(Dataset excerpts)
"""

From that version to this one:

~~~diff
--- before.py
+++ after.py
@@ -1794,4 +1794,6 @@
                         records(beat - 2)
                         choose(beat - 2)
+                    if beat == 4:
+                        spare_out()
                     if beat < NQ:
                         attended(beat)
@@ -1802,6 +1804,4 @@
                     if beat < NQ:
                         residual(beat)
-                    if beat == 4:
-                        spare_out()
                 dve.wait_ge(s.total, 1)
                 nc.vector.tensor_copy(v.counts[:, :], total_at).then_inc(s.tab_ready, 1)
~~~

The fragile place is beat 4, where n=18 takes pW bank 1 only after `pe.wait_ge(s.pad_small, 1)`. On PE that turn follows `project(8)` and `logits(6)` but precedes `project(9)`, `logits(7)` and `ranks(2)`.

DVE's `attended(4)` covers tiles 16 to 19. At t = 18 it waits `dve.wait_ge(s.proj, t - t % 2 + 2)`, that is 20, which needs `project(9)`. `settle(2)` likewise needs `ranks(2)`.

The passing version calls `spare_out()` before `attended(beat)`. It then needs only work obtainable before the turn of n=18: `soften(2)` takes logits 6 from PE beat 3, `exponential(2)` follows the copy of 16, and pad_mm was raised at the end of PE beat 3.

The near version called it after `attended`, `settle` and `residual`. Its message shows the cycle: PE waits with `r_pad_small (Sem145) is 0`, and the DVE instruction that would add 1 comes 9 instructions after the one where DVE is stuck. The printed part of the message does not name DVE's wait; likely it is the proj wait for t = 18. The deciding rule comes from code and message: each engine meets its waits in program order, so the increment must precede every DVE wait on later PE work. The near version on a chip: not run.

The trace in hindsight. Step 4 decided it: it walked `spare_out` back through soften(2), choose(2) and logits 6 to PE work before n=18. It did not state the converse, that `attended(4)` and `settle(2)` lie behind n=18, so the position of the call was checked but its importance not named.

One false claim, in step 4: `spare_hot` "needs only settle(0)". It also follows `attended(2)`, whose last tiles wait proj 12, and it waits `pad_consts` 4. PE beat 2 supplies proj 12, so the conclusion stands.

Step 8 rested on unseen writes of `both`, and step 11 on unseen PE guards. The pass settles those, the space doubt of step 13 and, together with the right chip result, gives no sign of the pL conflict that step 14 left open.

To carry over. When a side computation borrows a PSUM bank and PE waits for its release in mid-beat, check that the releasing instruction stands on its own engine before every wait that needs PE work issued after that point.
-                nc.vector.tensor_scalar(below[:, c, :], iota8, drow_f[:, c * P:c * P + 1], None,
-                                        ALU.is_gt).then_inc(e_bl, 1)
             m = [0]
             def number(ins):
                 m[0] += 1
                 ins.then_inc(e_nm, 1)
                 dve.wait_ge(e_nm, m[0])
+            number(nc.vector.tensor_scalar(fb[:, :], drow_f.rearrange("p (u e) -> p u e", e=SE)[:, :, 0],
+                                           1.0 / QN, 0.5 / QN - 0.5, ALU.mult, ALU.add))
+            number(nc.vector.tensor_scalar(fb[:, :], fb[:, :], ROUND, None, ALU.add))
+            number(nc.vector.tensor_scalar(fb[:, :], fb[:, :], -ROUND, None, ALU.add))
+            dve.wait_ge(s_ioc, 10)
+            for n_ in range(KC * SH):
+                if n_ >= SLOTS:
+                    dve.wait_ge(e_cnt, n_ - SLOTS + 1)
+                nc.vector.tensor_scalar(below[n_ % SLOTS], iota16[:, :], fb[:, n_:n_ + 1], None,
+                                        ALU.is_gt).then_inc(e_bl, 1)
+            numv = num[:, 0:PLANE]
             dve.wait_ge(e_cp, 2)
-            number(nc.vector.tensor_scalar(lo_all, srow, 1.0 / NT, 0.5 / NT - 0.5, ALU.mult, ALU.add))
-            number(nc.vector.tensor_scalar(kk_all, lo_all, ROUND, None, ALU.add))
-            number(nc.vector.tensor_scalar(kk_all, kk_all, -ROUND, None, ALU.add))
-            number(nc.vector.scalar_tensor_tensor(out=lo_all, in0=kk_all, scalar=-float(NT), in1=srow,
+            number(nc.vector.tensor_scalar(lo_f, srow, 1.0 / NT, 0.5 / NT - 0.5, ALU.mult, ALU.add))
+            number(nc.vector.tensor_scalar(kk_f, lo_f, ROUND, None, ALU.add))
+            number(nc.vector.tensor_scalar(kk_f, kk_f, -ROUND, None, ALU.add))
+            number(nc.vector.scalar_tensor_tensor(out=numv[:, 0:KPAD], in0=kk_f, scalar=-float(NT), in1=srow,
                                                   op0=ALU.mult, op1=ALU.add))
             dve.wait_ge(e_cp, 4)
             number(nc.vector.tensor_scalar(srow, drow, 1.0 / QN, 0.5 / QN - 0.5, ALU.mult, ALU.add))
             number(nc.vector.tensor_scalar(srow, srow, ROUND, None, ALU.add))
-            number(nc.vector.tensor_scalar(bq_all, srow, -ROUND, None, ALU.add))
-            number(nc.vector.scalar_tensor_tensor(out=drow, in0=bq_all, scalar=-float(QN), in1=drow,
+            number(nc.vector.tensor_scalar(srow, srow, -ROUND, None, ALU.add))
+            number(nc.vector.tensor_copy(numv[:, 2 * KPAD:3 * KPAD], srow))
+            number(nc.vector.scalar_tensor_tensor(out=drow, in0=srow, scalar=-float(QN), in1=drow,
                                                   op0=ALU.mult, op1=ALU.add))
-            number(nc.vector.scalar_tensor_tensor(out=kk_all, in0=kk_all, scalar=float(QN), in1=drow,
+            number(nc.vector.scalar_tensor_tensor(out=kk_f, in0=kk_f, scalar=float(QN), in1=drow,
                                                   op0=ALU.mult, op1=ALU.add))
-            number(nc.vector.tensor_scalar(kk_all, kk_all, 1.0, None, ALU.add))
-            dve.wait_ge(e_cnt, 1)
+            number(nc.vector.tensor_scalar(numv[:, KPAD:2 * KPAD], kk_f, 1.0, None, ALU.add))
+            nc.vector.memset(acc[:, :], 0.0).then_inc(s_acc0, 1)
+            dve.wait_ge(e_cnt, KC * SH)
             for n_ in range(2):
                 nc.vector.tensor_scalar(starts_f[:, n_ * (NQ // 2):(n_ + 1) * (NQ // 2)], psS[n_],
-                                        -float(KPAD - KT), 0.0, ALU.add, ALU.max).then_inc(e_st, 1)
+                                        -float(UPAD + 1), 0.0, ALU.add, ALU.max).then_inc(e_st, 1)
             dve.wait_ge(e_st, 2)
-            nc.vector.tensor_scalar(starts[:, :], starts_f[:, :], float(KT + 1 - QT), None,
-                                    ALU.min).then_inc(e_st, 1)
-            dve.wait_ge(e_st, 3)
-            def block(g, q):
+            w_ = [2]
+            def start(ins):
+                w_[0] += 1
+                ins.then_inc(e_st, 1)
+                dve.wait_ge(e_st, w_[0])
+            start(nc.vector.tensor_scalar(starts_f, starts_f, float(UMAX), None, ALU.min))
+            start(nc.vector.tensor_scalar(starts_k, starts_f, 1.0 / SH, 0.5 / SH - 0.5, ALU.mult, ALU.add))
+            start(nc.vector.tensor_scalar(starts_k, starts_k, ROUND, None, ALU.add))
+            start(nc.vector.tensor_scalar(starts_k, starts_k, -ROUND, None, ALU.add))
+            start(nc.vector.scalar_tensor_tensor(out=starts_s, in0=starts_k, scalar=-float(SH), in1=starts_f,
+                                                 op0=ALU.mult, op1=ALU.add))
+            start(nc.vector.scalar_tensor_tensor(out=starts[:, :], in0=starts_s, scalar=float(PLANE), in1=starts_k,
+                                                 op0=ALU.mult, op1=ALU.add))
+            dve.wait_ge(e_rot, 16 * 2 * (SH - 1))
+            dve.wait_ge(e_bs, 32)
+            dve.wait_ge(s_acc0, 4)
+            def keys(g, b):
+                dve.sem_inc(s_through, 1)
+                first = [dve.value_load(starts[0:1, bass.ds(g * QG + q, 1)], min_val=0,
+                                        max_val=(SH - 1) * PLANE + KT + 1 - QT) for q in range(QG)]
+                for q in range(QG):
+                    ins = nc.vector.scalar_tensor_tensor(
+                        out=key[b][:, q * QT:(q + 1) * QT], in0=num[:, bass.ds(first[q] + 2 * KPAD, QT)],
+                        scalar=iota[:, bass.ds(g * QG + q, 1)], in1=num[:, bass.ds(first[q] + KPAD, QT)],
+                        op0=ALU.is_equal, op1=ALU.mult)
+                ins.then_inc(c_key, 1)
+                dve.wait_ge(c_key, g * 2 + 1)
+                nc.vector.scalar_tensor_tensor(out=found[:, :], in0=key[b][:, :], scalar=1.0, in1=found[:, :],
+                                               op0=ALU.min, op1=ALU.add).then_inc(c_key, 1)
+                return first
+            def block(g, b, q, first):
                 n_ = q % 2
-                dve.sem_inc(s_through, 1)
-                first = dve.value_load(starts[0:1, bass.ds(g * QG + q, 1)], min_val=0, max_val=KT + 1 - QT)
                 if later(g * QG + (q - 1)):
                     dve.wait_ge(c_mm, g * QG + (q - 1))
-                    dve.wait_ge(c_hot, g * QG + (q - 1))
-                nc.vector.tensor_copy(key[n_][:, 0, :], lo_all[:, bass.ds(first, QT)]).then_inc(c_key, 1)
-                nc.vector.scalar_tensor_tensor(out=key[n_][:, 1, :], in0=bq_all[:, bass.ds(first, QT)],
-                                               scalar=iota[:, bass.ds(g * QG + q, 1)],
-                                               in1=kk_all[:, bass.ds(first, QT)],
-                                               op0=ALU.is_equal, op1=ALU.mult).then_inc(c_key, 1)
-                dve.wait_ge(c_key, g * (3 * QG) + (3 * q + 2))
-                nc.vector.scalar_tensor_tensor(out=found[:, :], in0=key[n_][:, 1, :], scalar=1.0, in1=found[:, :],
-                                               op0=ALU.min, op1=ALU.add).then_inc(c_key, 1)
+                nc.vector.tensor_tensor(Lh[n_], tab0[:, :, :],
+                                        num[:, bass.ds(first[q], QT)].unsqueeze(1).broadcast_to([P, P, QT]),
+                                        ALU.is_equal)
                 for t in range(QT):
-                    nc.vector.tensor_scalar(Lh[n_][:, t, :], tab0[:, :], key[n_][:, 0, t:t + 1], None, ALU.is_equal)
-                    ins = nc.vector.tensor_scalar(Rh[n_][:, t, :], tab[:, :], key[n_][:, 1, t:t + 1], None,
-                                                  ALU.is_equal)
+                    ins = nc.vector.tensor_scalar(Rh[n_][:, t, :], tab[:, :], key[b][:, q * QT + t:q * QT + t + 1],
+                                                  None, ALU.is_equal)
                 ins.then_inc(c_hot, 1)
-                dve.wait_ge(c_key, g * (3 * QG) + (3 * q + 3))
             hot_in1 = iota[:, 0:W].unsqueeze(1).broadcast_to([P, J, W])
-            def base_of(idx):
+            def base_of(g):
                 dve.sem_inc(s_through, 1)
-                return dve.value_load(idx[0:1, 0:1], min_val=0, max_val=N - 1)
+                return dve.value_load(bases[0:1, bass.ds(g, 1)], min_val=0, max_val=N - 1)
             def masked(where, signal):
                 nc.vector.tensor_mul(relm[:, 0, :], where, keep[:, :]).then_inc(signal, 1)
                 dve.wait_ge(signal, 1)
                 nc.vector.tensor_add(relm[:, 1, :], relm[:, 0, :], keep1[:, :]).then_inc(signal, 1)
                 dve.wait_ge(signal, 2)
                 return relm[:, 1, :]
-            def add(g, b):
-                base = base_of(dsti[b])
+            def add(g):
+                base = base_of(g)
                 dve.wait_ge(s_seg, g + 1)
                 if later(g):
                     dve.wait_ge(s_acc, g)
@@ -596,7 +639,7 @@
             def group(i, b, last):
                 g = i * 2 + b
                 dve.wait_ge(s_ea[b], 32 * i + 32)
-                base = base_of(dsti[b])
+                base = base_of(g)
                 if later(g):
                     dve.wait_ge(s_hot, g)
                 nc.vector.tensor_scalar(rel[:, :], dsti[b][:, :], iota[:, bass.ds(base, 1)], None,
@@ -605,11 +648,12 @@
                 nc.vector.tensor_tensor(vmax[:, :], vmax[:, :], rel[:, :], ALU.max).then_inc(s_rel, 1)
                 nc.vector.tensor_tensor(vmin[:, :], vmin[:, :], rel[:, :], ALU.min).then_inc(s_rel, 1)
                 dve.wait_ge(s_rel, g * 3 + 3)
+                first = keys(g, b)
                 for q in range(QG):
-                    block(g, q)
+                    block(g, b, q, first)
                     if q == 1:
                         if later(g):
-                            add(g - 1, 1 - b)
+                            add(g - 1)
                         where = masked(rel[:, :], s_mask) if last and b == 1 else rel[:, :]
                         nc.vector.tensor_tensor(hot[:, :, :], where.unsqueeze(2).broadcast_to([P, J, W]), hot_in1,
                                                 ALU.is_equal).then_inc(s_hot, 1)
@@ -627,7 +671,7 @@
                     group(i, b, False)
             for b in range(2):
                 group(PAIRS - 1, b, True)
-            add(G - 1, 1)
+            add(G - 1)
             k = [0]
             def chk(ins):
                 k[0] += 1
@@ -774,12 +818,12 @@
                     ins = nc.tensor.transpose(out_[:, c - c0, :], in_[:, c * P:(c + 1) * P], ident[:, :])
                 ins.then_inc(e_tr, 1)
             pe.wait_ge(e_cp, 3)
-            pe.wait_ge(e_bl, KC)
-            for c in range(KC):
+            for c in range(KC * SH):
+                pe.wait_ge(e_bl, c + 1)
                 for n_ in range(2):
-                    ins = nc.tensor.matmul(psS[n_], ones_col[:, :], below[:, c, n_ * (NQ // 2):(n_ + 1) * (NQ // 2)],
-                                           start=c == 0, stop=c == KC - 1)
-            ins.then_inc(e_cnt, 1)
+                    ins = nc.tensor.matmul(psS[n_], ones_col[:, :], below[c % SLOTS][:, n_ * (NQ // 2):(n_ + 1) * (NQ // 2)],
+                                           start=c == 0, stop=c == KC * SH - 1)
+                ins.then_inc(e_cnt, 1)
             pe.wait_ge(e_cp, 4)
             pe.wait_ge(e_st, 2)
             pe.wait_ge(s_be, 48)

"""

* [What you have to do]: Go through the records above and return each line in which the word "numv" occurs.

* [Exercise answer]:
+            numv = num[:, 0:PLANE]
+            number(nc.vector.scalar_tensor_tensor(out=numv[:, 0:KPAD], in0=kk_f, scalar=-float(NT), in1=srow,
+            number(nc.vector.tensor_copy(numv[:, 2 * KPAD:3 * KPAD], srow))
+            number(nc.vector.tensor_scalar(numv[:, KPAD:2 * KPAD], kk_f, 1.0, None, ALU.add))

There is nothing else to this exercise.